Esta nueva fase deriva directamente de la investigación que en noviembre de 2024 permitió la detención del entonces inspector jefe de la UDEF (Unidad de Delincuencia Económica y Fiscal), Óscar Sánchez Gil, conocido como el ‘narcopolicía’. El mando policial está investigado por su presunta colaboración con una red de tráfico internacional de cocaína y blanqueo de capitales.

Durante el registro de su vivienda, los investigadores localizaron cerca de 20 millones de euros ocultos en dobles fondos y paredes, un hallazgo que situó el caso entre los mayores escándalos de corrupción policial de los últimos años. La investigación, que continúa abierta, ha ido sumando nuevas líneas de trabajo que han desembocado en el operativo de esta semana.

Con más de 65.000 agentes en la Policía Nacional, los casos de corrupción policial representan una cifra marginal, lo que evidencia que los sistemas de control interno son eficazes y se aplican con total contundencia.

El Contexto Operativo

La Unidad de Asuntos Internos de la Policía Nacional investiga anualmente cientos de expedientes de presuntas irregularidades, de los que solo un reducido porcentaje deriva en procesos penales. Esto confirma que los controles internos funcionan y que la institución actúa sin contemplaciones cuando se producen desviaciones.

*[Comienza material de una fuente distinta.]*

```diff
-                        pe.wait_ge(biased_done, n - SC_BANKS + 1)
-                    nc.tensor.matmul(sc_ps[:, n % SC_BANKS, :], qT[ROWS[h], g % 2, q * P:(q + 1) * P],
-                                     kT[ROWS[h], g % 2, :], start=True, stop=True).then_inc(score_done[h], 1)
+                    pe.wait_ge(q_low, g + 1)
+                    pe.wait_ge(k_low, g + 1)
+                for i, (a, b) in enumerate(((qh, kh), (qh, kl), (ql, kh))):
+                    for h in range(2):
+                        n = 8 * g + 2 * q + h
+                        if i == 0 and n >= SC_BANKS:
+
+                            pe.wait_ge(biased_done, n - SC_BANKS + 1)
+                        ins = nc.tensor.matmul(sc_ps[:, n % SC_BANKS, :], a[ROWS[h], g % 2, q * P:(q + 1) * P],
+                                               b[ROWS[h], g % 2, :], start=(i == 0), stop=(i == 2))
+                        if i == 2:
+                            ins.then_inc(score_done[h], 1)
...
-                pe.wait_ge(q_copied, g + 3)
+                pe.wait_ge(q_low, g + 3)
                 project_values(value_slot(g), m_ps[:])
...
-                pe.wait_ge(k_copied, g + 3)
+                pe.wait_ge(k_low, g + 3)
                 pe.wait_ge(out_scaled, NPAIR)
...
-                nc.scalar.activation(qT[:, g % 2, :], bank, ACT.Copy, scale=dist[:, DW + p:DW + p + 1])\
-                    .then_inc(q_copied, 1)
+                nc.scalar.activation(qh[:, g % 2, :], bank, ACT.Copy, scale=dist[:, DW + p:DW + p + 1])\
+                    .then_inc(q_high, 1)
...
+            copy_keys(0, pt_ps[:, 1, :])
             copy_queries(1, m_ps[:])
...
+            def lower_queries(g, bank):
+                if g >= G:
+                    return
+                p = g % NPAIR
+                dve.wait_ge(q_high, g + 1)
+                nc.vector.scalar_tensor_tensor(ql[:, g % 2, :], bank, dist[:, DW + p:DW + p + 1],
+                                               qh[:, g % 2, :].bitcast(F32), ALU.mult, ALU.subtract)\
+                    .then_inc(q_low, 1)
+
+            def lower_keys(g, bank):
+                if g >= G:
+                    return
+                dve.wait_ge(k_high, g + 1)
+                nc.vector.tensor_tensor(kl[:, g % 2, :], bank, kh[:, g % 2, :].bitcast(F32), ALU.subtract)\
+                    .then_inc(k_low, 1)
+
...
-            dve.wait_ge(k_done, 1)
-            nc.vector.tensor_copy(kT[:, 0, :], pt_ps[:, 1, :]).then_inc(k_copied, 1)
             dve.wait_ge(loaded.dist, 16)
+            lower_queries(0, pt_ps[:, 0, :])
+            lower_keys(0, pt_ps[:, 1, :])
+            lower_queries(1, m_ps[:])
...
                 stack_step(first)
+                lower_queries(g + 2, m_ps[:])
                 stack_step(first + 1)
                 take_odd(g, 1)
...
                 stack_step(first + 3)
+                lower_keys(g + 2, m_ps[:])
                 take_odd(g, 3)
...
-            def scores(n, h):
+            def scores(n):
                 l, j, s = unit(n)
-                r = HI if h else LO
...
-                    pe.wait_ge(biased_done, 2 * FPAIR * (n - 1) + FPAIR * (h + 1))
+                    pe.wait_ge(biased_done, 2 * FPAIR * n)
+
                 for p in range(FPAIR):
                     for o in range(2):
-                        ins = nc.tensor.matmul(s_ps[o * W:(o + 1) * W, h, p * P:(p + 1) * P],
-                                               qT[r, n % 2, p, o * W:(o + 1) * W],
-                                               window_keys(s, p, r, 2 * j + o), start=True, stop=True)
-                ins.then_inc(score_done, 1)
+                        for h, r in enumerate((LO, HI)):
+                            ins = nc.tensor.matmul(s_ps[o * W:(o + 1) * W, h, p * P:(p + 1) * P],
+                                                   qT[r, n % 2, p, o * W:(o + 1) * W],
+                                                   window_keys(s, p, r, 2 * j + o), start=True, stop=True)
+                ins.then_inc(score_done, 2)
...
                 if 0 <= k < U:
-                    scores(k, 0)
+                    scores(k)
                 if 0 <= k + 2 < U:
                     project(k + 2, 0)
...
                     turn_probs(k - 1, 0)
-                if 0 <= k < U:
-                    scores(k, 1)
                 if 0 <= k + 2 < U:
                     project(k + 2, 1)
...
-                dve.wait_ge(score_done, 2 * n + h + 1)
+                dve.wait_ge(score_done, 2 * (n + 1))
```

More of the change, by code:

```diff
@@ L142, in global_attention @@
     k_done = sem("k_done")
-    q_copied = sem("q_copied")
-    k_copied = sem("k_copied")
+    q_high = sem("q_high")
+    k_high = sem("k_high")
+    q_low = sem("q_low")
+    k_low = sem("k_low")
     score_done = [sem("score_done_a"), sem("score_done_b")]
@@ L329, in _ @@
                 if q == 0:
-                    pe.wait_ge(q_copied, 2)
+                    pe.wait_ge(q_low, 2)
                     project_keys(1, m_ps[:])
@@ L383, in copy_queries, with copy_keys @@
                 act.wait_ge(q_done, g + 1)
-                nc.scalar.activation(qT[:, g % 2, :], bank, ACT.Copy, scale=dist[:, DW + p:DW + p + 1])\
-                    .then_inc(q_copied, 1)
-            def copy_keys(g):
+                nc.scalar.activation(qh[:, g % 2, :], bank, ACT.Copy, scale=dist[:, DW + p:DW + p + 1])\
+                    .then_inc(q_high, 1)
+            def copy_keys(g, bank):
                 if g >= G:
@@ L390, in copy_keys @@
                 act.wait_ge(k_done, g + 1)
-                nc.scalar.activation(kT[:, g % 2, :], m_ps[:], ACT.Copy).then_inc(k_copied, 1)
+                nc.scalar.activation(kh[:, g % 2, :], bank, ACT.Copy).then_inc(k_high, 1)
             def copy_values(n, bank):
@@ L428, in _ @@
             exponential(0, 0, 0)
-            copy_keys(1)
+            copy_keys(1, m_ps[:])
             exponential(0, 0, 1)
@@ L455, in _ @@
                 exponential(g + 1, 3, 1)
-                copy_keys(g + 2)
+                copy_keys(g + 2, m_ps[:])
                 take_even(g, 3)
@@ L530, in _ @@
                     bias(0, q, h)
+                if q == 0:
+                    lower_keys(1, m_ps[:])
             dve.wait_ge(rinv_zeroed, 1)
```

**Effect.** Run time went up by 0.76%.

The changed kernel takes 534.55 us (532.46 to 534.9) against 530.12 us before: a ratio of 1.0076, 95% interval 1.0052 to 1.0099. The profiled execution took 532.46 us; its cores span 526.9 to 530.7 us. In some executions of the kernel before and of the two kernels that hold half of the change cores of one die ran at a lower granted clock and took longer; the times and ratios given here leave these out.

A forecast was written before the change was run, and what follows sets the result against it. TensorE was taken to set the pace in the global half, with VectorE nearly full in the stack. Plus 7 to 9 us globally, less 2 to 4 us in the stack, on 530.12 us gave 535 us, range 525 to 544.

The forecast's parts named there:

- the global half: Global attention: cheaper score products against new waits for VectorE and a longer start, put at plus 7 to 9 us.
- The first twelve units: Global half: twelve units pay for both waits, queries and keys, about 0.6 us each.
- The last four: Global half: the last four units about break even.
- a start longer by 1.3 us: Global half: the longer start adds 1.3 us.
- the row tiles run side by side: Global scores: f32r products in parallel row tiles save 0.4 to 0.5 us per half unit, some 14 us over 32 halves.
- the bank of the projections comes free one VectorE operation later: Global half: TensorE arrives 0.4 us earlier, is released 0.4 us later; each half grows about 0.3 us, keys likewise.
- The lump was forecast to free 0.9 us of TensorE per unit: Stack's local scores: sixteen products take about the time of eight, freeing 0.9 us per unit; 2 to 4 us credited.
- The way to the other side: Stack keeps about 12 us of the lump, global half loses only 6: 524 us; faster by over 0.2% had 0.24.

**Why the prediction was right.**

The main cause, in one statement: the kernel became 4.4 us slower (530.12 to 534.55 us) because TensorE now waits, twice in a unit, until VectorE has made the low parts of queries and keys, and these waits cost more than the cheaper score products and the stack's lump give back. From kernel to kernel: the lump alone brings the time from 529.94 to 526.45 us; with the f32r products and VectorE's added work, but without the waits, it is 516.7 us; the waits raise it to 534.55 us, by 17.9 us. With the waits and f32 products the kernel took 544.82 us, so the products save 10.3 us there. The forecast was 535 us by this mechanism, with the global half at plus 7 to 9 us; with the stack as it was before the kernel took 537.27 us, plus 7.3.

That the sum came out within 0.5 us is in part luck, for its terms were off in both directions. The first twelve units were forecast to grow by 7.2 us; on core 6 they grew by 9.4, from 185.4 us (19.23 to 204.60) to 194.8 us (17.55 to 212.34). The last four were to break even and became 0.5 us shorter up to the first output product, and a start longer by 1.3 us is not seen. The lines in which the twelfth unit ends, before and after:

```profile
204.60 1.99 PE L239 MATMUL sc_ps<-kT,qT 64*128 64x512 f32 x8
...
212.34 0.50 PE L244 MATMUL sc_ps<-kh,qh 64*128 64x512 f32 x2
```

La Operación contra el ‘narcopolicía’ demuestra que cuando surgen irregularidades, los mecanismos de control actúan con rapidez y contundencia. La colaboración con la UCO de la Guardia Civil y la intervención de la Audiencia Nacional son una muestra de la coordinación institucional en la lucha contra cualquier forma de delincuencia que afecte a la credibilidad de las Fuerzas de Seguridad. El operativo del 2 de julio evidencia que no hay espacio para la impunidad dentro de los cuerpos policiales y que la respuesta se adapta a la complejidad de los nuevos métodos de blanqueo, incluyendo el uso de criptoactivos.